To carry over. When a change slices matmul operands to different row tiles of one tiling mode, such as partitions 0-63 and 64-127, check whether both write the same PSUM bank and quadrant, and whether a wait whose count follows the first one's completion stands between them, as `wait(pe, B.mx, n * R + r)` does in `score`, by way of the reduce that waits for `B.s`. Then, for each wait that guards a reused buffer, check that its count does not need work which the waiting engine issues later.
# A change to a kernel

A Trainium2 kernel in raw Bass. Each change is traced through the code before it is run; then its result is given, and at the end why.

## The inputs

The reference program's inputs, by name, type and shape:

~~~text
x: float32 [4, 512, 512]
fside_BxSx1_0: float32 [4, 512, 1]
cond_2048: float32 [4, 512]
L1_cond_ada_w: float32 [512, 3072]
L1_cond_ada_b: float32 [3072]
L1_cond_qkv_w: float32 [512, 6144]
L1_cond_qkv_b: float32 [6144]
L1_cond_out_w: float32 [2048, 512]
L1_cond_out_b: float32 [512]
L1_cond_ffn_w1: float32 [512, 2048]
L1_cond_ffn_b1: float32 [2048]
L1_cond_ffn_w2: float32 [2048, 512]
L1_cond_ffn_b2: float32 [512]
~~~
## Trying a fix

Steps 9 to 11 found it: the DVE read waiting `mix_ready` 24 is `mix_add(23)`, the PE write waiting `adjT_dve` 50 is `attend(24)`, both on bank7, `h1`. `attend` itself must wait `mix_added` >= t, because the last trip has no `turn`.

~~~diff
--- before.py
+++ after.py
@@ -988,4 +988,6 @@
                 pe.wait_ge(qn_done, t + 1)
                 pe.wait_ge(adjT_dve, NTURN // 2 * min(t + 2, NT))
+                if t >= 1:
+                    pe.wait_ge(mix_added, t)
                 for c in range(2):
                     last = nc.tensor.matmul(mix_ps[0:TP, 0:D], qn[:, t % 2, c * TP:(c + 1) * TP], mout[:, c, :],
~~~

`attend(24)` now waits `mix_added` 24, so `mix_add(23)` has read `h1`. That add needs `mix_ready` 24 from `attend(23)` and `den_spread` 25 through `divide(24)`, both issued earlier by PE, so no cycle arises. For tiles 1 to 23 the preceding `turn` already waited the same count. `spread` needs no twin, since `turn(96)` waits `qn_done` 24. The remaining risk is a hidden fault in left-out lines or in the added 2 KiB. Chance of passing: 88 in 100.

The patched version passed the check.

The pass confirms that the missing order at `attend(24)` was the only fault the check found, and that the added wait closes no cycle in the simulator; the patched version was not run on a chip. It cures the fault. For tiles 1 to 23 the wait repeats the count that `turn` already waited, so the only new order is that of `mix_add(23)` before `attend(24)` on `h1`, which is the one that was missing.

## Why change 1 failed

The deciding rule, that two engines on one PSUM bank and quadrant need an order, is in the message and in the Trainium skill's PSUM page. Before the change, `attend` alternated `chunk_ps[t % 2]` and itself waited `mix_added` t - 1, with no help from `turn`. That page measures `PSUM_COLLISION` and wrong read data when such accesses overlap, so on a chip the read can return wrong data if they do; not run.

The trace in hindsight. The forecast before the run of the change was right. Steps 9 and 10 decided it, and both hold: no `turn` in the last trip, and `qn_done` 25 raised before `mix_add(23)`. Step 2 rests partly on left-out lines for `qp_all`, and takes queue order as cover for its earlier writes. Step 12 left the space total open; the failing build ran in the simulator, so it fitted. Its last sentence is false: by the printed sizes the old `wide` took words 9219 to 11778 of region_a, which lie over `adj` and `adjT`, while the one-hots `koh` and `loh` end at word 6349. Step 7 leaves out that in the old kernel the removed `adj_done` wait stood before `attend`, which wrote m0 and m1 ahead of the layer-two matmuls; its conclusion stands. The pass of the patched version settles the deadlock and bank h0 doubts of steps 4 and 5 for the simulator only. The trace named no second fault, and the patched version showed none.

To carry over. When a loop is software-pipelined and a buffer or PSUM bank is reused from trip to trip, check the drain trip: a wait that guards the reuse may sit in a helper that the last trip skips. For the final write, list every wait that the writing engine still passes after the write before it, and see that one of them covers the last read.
++++++++++++++++++++
## What you will do:
Extract exactly and only the lines above from the line containing "L1_cond_ffn_b1: float32 [2048]" through the line containing "The patched version passed the check.", both end lines included.

## Result for this exercise:
L1_cond_ffn_b1: float32 [2048]
L1_cond_ffn_w2: float32 [2048, 512]
L1_cond_ffn_b2: float32 [512]
~~~
## Trying a fix

Steps 9 to 11 found it: the DVE read waiting `mix_ready` 24 is `mix_add(23)`, the PE write waiting `adjT_dve` 50 is `attend(24)`, both on bank7, `h1`. `attend` itself must wait `mix_added` >= t, because the last trip has no `turn`.

~~~diff
--- before.py
+++ after.py
@@ -988,4 +988,6 @@
                 pe.wait_ge(qn_done, t + 1)
                 pe.wait_ge(adjT_dve, NTURN // 2 * min(t + 2, NT))
+                if t >= 1:
+                    pe.wait_ge(mix_added, t)
                 for c in range(2):
                     last = nc.tensor.matmul(mix_ps[0:TP, 0:D], qn[:, t % 2, c * TP:(c + 1) * TP], mout[:, c, :],
~~~

`attend(24)` now waits `mix_added` 24, so `mix_add(23)` has read `h1`. That add needs `mix_ready` 24 from `attend(23)` and `den_spread` 25 through `divide(24)`, both issued earlier by PE, so no cycle arises. For tiles 1 to 23 the preceding `turn` already waited the same count. `spread` needs no twin, since `turn(96)` waits `qn_done` 24. The remaining risk is a hidden fault in left-out lines or in the added 2 KiB. Chance of passing: 88 in 100.

The patched version passed the check.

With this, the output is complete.